Она хотела лечь, хотела закрыть глаза и не открывать их никогда, раствориться в темноте, стать никем, исчезнуть, но тело не слушалось — оно просто сидело, сложившись пополам, и мелко-мелко тряслось, как осиновый лист на ветру. Она даже не поняла сразу, что плачет, — просто лицо стало мокрым, вот и всё, губы задрожали, нос заложило, дышать стало тяжело, будто кто-то сжал горло невидимой рукой. Но звука не было.

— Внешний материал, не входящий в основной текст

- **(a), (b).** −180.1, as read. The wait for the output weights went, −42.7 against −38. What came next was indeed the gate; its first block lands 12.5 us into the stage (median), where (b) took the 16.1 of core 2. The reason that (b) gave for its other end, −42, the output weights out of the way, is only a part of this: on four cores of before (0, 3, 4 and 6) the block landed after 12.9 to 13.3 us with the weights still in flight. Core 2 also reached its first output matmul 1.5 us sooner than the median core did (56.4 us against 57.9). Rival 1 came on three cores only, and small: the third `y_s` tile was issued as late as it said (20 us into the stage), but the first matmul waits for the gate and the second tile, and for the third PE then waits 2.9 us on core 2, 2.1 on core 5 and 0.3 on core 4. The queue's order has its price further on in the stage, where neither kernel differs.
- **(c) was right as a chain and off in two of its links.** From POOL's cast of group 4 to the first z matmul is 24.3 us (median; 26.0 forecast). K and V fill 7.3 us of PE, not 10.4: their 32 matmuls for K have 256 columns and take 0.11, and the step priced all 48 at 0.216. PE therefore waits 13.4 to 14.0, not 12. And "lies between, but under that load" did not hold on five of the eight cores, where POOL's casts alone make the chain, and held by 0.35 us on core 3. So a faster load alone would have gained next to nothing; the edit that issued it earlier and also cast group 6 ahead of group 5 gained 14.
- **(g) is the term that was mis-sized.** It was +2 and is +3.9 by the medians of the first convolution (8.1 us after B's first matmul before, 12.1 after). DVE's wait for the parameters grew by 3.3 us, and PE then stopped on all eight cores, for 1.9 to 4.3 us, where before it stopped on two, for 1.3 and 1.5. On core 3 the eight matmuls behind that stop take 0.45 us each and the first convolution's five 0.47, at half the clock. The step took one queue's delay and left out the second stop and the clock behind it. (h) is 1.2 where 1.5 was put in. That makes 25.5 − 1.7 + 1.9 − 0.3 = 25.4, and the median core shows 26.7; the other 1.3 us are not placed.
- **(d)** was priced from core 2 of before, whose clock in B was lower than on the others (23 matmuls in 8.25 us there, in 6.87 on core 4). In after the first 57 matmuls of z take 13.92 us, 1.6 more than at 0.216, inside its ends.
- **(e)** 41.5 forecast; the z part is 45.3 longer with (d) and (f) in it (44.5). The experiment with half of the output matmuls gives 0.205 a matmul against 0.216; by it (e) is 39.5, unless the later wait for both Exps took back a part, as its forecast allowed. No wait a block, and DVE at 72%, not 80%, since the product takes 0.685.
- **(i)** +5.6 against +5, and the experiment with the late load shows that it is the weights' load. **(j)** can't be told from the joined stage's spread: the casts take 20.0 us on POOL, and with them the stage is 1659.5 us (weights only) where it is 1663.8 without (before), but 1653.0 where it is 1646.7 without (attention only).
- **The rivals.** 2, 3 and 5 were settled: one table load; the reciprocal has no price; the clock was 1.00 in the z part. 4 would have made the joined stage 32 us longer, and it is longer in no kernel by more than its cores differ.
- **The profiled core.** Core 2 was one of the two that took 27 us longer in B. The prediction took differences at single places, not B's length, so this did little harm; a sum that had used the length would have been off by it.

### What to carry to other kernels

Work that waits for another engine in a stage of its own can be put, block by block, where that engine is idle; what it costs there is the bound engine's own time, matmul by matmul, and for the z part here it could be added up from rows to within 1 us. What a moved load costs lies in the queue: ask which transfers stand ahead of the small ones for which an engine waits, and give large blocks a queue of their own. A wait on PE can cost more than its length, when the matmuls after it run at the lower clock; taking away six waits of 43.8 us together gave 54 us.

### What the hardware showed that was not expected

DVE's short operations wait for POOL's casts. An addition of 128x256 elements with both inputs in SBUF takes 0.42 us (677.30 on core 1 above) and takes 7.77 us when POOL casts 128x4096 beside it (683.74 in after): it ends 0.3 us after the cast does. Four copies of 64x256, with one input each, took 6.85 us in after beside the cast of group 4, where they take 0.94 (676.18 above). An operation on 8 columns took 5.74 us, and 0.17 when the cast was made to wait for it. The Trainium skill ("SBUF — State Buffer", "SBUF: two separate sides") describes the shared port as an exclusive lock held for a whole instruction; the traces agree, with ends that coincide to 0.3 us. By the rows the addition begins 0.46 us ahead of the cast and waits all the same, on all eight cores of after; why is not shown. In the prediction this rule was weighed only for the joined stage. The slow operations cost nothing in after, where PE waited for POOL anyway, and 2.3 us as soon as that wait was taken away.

Она разучилась плакать вслух ещё в детстве, наверное, когда умер отец — тогда она не проронила ни слезинки, потому что рядом был Адиль, который смотрел на неё своими уставшими, повзрослевшими не по годам глазами, и она не хотела делать ему больнее своей слабостью. Потом умерла мама — и снова ни звука, только сухие глаза и сжатые до хруста челюсти. А она просто не умела плакать — слёзы копились внутри годами, превращались в какую-то кислую, едкую жидкость, которая разъедала её изнутри, но наружу не выходила, застревала где-то в солнечном сплетении и отзывалась тянущей, ноющей болью, когда она оставалась одна.
Сейчас выходили. Сейчас она не могла их остановить, потому что плотина, которую она строила двадцать пять лет, наконец рухнула под напором того, что случилось сегодня утром.

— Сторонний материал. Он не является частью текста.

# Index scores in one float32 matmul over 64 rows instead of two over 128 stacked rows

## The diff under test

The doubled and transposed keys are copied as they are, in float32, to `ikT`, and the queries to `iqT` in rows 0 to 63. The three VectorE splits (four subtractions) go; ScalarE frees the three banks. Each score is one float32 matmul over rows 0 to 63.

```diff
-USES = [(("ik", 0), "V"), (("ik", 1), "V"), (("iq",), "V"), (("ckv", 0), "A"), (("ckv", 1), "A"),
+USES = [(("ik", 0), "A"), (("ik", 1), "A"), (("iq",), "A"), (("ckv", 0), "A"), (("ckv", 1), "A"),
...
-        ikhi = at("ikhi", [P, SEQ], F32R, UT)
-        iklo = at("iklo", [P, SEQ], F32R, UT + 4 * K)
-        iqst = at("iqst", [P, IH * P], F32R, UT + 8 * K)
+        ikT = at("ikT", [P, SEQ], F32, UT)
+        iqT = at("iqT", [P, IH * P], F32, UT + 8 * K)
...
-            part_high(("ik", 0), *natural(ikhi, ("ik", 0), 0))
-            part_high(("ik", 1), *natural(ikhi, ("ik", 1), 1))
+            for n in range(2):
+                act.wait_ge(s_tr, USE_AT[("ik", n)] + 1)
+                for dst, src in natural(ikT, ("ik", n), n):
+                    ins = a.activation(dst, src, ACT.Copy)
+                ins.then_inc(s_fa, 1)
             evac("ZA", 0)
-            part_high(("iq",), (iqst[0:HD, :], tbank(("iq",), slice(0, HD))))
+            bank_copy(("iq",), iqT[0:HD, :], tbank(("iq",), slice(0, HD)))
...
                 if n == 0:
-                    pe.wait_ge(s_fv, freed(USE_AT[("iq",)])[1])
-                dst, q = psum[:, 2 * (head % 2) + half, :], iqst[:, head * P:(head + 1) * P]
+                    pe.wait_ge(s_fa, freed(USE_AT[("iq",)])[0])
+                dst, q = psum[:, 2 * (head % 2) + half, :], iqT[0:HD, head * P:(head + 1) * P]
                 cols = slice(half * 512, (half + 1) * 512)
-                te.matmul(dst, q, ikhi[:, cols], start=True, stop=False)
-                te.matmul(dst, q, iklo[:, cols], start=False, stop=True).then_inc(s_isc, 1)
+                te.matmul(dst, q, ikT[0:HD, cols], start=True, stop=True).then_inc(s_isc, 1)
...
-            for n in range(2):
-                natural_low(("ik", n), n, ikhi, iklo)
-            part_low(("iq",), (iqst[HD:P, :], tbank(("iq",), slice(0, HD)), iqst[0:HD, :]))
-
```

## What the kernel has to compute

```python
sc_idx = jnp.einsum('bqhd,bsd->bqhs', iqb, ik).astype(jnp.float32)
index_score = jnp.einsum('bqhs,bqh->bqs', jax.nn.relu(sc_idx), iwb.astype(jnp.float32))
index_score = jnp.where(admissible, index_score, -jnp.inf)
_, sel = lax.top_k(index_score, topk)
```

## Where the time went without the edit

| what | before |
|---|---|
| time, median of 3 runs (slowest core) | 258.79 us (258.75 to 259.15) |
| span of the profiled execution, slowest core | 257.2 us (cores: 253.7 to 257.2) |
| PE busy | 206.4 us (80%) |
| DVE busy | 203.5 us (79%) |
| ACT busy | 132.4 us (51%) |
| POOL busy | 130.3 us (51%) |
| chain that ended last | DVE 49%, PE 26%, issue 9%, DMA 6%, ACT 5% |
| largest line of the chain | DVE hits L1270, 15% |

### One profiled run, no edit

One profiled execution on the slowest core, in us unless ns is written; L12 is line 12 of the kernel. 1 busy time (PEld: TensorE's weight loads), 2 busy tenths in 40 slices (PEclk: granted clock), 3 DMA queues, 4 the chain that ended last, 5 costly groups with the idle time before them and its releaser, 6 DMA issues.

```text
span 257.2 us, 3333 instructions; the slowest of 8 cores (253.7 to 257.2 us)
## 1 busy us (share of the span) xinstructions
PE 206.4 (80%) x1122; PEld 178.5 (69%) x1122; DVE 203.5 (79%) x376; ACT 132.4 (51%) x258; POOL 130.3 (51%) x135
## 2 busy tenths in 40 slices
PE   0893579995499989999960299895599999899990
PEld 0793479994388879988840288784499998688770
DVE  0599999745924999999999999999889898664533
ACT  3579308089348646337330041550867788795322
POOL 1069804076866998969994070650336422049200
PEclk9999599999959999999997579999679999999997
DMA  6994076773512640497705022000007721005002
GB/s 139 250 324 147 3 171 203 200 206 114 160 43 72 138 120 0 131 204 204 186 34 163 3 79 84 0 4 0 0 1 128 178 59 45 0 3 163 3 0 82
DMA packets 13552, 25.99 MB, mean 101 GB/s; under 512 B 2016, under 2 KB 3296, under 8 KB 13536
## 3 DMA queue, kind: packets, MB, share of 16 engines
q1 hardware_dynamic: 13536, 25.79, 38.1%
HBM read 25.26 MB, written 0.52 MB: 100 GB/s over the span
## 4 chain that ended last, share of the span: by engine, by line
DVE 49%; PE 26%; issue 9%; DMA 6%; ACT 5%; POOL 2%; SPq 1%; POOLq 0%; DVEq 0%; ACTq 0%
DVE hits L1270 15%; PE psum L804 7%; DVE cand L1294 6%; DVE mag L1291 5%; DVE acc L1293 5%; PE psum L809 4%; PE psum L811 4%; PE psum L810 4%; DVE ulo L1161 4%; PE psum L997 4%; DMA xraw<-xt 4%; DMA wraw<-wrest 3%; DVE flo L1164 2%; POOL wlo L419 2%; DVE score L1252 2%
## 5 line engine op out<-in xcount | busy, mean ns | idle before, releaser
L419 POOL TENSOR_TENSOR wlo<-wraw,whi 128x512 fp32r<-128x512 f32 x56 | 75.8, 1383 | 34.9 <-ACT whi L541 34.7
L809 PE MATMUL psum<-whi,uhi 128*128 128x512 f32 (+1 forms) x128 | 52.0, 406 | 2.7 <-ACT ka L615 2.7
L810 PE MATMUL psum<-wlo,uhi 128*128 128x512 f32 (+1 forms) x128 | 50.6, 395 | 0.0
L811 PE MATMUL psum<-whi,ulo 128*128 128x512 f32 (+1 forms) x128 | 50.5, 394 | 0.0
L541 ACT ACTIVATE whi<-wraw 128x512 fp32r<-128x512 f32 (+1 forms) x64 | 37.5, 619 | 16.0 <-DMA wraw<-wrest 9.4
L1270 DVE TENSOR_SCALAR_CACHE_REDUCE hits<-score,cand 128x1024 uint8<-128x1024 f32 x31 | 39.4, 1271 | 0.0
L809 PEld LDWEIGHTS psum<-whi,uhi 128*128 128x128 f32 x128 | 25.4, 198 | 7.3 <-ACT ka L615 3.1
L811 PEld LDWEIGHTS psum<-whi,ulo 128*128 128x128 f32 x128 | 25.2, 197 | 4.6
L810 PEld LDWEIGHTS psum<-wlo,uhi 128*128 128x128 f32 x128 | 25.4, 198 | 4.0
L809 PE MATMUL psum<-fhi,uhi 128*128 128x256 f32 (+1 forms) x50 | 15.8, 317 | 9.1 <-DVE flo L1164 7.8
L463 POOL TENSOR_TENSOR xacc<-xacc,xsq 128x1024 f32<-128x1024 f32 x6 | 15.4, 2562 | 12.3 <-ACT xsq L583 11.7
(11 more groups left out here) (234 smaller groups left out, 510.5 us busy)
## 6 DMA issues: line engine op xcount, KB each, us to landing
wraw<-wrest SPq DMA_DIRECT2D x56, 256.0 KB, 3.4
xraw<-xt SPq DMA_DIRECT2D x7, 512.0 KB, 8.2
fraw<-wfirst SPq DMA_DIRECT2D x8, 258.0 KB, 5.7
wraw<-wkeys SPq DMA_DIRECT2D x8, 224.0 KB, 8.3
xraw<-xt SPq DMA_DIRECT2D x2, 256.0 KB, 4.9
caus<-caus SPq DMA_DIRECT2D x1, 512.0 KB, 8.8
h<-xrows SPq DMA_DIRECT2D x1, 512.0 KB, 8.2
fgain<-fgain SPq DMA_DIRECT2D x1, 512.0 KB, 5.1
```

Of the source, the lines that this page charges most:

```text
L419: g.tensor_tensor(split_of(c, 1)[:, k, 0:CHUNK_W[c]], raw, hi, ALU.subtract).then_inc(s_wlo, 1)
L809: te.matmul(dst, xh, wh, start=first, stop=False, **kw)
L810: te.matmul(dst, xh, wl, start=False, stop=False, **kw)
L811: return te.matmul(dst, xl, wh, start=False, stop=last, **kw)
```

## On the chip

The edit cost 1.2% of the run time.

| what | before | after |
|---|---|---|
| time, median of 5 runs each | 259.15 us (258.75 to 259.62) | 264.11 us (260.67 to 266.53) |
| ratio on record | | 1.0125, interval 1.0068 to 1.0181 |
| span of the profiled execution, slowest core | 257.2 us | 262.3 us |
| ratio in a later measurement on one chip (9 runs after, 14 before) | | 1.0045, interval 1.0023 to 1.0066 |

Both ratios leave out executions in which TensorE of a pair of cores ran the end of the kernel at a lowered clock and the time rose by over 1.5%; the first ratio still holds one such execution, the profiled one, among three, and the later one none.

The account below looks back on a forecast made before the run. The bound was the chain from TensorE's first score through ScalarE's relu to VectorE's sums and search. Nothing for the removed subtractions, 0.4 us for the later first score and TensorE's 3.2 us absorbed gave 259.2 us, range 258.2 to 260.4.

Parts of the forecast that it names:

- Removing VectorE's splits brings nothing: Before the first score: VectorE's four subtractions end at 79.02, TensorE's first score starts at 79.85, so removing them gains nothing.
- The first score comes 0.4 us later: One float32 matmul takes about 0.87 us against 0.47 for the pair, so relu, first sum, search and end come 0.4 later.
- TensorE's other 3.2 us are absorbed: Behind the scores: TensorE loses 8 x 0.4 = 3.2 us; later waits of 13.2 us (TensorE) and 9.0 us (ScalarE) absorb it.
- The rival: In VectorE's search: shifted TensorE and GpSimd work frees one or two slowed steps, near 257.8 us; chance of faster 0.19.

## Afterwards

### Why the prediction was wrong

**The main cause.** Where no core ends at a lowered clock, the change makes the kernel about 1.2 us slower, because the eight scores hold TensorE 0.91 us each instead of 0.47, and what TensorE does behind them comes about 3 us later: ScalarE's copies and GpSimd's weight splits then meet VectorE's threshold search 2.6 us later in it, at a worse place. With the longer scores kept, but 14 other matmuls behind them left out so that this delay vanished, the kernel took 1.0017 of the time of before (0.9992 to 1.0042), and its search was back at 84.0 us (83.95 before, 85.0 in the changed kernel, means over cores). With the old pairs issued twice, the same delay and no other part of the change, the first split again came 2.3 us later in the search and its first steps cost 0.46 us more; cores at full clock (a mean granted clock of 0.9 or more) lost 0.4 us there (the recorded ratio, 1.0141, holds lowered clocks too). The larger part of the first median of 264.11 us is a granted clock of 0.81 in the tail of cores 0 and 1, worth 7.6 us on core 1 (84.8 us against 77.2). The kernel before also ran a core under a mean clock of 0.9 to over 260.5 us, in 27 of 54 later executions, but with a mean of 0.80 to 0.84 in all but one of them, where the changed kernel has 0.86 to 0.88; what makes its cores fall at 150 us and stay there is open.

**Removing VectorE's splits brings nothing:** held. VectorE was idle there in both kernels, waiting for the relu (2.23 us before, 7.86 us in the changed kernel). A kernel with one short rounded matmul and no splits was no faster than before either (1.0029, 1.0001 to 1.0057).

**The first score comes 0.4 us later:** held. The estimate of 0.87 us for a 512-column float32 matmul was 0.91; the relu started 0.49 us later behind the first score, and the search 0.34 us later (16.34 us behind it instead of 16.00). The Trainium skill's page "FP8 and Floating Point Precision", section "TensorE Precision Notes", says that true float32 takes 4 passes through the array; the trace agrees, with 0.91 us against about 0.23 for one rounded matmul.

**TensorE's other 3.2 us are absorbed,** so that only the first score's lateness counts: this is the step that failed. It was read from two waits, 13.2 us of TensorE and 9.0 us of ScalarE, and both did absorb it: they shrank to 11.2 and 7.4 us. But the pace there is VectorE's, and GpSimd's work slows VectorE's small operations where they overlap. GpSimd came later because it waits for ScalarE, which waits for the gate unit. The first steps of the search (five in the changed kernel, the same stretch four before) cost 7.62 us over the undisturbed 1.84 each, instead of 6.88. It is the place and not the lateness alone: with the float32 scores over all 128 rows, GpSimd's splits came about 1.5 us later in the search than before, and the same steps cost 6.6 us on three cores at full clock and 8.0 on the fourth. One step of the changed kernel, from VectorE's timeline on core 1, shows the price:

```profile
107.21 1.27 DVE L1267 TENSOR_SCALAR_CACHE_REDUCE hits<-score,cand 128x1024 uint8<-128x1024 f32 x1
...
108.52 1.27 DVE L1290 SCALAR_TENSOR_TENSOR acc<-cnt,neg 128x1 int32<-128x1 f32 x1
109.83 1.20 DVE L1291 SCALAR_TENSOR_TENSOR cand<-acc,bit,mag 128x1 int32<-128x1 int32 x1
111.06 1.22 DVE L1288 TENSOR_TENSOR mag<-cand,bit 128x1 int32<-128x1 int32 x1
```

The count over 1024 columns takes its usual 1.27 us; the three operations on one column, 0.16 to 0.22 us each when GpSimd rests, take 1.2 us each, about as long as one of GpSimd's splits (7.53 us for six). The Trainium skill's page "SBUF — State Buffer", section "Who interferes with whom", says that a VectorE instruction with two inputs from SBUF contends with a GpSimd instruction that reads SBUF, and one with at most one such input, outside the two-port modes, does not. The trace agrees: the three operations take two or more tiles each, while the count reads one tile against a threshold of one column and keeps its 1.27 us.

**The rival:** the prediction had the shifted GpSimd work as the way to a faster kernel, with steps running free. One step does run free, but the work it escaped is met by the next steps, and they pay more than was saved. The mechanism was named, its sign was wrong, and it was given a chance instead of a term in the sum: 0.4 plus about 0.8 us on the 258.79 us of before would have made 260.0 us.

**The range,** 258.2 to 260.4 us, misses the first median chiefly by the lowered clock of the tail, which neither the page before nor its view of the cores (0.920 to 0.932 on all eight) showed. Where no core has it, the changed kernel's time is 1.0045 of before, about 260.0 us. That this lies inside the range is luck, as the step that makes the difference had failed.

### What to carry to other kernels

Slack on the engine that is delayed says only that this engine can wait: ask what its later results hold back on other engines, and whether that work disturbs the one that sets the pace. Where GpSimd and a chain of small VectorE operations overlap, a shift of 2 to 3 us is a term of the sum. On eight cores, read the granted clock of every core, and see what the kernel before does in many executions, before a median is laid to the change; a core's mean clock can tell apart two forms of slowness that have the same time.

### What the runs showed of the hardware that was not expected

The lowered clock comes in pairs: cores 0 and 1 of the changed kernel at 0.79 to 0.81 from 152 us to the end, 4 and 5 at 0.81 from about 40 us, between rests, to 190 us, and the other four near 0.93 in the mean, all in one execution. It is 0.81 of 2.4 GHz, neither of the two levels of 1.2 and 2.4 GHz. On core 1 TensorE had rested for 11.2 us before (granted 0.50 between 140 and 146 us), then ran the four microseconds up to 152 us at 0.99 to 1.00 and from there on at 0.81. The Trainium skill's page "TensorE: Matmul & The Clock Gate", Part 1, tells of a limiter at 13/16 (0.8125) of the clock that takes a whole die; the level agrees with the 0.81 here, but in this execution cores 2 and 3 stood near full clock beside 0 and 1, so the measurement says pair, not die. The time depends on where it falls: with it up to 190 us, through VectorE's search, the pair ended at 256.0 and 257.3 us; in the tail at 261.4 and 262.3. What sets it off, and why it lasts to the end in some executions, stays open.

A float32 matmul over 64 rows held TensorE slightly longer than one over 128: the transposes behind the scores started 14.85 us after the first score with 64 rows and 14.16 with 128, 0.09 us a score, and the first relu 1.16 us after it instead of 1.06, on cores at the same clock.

Это утро началось обычно — она выехала к Исо с утра, потому что нужно было купить свадебное платье, а потом ехать домой, готовиться к этой дурацкой, фальшивой свадьбе, которая должна была спасти ей жизнь. Дорога была пустой — только горы по обеим сторонам, только небо над головой, только редкие деревья, которые тянули свои ветви к солнцу. В её мыслях оставалось только одно: она снова и снова расстраивала брата. Вся его улыбка держалась лишь на её желании — лишь бы ей было хорошо.
Она всё думала о том, что случится, когда правда про её брак выплывет наружу. Что сделает брат? Сможет ли он простить Фадиме? А как же Исо? Хотя тут ответ легкий. Он просто спустит его обратно под коз.
Но после всех ее размышлений, само собой, этот Фуртунчик своим звонком добил её и так отвратительное настроение. Из-за чего они поссорились? Она уже и не помнила. Да и не важно это, в общем-то.
Но на полпути дорогу перегородил джип — знакомый, чёрный, с тонированными стёклами. Фадиме узнала его сразу, и сердце у неё пропустило удар, а потом заколотилось где-то в горле, как пойманная птица. Машина Эюпхана.
Она вышла из своей, хлопнув дверью громче, чем следовало, и посмотрела на него — на этого человека, которого знала с детства, с которым выросла вместе, чей отец был близким другом Адиля.
— Эюпхан, ты чего? — спросила она, стараясь, чтобы голос звучал спокойно, хотя внутри всё сжималось от нехорошего предчувствия. — Дорогу перегородил, как ненормальный. Чего тебе надо?
Он вышел из машины — высокий, широкоплечий, в той же куртке, что и всегда, с этим своим вечно серьёзным лицом, на котором редко появлялась улыбка. Подошёл ближе, слишком близко, так, что Фадиме пришлось сделать шаг назад.
— Нам нужно поговорить, — сказал он, и в его голосе было что-то новое, что-то, чего она раньше не слышала. Какая-то странная, почти болезненная настойчивость. — Про тебя и этого Фуртуну.
— Не нужно нам ни о чём говорить, — отрезала Фадиме, скрещивая руки на груди. — Моя жизнь — мои дела. Ты лучше скажи, чего дорогу перекрыл, мне ехать надо.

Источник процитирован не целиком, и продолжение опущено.